Faits : Les faits pertinents de l'affaire ne sont pas précisés dans l'arrêt.

Procédure : Les prévenus ont formé un pourvoi contre l'arrêt de la chambre de l'instruction de la cour d'appel d'Aix-en-Provence, en date du 18 juillet 2017, qui a statué sur leurs demandes d'annulation de pièces de la procédure. Ils ont également soulevé une question prioritaire de constitutionnalité.

Question de droit : La question posée à la Cour de cassation est de savoir si les dispositions des articles 706-96, 171 et 802 du Code de procédure pénale, telles qu'interprétées par la jurisprudence constante de la chambre criminelle, portent atteinte aux droits et libertés garantis par la Constitution, notamment le principe d'égalité des justiciables, les droits de la défense et le droit à un recours effectif devant une juridiction.

Décision de la cour de cassation : La Cour de cassation décide qu'il n'y a pas lieu de renvoyer la question prioritaire de constitutionnalité au Conseil constitutionnel.

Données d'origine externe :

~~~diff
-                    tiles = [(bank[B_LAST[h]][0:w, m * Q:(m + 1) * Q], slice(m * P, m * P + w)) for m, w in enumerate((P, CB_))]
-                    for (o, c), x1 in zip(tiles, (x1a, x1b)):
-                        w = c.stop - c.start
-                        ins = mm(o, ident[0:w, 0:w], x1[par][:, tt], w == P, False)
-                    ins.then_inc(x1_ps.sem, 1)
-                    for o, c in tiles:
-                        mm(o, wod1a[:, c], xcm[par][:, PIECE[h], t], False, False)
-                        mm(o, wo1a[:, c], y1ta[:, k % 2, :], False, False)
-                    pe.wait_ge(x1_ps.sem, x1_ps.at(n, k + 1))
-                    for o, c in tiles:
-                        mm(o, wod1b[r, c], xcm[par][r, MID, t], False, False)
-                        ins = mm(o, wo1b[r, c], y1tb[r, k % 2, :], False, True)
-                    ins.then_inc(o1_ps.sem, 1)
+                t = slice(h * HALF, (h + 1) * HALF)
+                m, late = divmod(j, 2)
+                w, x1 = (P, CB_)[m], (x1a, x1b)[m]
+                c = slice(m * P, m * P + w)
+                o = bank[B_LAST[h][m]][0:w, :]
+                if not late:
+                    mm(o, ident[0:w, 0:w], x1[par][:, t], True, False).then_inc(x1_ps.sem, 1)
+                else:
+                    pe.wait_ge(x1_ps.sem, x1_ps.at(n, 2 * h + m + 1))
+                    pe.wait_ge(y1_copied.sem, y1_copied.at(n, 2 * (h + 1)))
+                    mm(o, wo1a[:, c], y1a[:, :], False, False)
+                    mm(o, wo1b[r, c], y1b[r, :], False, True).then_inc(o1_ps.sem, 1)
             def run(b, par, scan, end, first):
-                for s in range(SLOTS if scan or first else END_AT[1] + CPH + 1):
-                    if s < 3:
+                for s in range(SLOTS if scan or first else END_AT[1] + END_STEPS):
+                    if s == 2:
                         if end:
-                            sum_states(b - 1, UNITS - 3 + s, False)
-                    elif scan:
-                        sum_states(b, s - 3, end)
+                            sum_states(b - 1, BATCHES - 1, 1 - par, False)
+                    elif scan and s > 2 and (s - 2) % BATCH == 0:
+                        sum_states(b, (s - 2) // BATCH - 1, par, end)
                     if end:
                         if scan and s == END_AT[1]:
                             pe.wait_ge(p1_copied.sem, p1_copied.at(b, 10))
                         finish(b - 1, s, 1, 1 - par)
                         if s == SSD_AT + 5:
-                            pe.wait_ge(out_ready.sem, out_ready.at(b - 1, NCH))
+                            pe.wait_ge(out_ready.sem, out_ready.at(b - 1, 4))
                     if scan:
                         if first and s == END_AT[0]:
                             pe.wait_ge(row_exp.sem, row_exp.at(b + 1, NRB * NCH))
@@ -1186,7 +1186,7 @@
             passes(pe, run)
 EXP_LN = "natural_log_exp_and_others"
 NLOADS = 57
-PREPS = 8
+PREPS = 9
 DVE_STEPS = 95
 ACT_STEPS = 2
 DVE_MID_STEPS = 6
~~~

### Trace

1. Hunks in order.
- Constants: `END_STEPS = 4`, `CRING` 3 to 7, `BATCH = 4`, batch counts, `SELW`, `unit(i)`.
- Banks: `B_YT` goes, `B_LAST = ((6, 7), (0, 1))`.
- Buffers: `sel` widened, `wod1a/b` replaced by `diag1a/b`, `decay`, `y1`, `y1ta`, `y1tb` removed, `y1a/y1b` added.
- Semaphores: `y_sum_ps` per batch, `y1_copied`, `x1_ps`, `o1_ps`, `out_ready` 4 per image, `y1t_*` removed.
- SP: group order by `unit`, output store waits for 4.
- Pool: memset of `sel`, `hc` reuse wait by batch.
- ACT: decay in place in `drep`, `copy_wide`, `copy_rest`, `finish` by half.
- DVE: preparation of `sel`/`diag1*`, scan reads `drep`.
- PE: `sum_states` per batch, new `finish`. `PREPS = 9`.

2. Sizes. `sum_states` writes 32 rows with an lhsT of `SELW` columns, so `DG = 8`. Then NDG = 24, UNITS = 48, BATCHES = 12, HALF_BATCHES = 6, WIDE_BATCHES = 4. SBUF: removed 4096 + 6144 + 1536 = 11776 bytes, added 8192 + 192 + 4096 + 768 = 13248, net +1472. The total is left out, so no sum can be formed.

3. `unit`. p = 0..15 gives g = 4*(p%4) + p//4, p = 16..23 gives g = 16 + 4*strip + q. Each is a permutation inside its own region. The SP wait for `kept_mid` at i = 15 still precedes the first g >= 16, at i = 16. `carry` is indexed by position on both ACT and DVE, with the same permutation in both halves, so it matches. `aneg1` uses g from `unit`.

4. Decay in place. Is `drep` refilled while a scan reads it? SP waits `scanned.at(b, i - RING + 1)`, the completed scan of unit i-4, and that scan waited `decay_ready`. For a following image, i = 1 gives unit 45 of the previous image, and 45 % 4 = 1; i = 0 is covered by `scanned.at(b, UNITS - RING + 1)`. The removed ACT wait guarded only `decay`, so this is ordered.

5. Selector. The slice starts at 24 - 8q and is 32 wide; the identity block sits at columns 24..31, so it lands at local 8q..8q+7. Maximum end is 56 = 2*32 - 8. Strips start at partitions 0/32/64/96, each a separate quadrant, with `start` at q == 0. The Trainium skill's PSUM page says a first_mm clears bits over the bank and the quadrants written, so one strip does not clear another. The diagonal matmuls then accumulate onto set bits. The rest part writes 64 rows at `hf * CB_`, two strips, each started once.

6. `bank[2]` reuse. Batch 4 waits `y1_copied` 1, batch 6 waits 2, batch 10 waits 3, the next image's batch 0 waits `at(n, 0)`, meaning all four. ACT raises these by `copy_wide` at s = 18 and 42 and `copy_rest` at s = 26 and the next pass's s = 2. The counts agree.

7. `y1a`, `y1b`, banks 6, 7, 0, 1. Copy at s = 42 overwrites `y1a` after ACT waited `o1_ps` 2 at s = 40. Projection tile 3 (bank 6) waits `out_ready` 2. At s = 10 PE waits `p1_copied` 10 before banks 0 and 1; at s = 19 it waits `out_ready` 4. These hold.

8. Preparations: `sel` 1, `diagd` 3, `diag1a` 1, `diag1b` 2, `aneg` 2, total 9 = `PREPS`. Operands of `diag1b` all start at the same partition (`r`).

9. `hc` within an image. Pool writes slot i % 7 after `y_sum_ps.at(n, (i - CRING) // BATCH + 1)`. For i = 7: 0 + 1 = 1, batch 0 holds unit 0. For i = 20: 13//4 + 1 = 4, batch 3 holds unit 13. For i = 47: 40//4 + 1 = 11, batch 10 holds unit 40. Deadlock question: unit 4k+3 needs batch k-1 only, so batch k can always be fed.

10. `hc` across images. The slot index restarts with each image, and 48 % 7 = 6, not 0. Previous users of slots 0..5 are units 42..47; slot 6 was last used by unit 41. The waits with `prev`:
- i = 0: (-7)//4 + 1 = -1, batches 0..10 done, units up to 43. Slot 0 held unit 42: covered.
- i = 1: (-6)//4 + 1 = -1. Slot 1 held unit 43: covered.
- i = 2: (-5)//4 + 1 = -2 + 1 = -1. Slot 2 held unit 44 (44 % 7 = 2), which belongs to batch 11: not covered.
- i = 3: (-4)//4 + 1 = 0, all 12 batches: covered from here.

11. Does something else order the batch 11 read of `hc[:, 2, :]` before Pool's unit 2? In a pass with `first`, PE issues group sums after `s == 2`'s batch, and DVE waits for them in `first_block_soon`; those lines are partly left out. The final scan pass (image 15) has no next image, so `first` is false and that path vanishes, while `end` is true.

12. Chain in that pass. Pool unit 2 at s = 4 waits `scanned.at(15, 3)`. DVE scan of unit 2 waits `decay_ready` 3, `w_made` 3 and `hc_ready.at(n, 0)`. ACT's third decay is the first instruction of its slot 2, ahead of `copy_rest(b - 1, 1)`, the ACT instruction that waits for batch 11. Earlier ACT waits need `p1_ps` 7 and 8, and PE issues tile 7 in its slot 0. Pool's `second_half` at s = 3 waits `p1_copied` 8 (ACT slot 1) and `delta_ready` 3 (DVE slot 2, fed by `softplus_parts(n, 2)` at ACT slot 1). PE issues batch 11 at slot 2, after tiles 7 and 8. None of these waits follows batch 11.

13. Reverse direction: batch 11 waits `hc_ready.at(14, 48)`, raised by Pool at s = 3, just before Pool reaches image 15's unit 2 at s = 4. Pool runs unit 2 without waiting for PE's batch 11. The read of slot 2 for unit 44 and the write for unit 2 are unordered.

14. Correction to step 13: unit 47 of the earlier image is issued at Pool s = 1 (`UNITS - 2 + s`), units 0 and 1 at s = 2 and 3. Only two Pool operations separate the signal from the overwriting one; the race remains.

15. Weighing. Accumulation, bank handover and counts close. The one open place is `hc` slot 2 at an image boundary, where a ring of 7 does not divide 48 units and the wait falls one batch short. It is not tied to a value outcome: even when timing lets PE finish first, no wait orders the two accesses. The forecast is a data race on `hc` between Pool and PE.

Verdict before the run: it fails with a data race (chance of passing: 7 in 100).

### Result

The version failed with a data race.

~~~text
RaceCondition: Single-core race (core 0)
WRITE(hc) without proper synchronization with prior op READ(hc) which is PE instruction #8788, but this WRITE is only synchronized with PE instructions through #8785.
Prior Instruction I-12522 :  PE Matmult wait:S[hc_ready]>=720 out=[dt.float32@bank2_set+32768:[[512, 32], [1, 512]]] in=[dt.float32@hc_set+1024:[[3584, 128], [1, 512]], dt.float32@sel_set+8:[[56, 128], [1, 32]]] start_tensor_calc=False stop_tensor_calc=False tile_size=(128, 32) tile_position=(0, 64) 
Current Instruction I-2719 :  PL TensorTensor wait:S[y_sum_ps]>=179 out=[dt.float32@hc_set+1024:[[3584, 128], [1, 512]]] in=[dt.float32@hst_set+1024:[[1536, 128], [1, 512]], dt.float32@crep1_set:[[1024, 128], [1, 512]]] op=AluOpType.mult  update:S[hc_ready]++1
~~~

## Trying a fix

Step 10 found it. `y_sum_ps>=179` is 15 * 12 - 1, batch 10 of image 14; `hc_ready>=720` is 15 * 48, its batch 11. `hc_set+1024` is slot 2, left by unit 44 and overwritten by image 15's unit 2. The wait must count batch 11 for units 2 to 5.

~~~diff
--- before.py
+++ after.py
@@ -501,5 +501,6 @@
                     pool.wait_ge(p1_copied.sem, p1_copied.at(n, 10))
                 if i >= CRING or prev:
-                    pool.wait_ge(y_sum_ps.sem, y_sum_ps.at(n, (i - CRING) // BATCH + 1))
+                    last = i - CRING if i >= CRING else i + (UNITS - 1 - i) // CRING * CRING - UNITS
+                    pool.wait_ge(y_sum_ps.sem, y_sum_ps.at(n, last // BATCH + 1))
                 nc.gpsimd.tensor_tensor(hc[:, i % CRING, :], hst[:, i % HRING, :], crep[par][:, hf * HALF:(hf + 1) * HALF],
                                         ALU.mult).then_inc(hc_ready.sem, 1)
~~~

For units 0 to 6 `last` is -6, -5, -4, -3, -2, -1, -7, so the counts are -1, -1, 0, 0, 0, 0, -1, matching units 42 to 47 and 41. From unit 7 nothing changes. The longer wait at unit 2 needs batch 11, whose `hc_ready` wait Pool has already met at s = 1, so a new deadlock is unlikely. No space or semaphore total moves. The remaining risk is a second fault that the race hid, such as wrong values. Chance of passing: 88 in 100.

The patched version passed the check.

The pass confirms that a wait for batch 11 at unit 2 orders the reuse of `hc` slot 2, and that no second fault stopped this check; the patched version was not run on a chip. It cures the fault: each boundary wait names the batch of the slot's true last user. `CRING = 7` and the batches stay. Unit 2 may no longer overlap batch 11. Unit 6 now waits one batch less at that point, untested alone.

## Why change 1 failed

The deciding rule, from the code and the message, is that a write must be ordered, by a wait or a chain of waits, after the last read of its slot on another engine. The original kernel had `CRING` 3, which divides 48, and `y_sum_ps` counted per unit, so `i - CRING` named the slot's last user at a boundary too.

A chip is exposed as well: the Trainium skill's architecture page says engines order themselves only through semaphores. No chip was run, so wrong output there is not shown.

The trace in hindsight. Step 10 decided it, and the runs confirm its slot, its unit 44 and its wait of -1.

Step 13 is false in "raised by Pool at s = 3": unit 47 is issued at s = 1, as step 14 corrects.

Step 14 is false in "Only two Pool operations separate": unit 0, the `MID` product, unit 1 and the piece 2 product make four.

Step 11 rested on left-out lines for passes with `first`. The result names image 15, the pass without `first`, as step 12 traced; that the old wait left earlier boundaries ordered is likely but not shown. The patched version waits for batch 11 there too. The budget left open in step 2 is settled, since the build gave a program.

Portée : La Cour de cassation estime que la question posée ne présente pas un caractère sérieux. Elle considère que les dispositions contestées, qui subordonnent la recevabilité d'un moyen de nullité lié à l'irrégularité de la mise en œuvre de sonorisations, opèrent une conciliation équilibrée entre les droits de la défense et les principes de prévention des atteintes à l'ordre public et de recherche des auteurs d'infractions en matière de criminalité organisée. La Cour souligne également que, même si le prévenu ne dispose pas d'un droit ou d'un titre sur les lieux ou véhicules objet de la mesure de sonorisation et si ses paroles ou son image n'ont pas été captées, il pourra contester la force probante des indices et des éléments de preuve retenus à charge à partir de sonorisations concernant des tiers. Enfin, la Cour estime que la différence de traitement entre les personnes justifiant d'un droit ou d'un titre sur les lieux ou véhicules et celles qui n'établissent aucune de ces circonstances est justifiée et en rapport direct avec l'objet de la loi.

Textes visés : Les articles 706-96, 171 et 802 du Code de procédure pénale.

Les articles 706-96, 171 et 802 du Code de procédure pénale.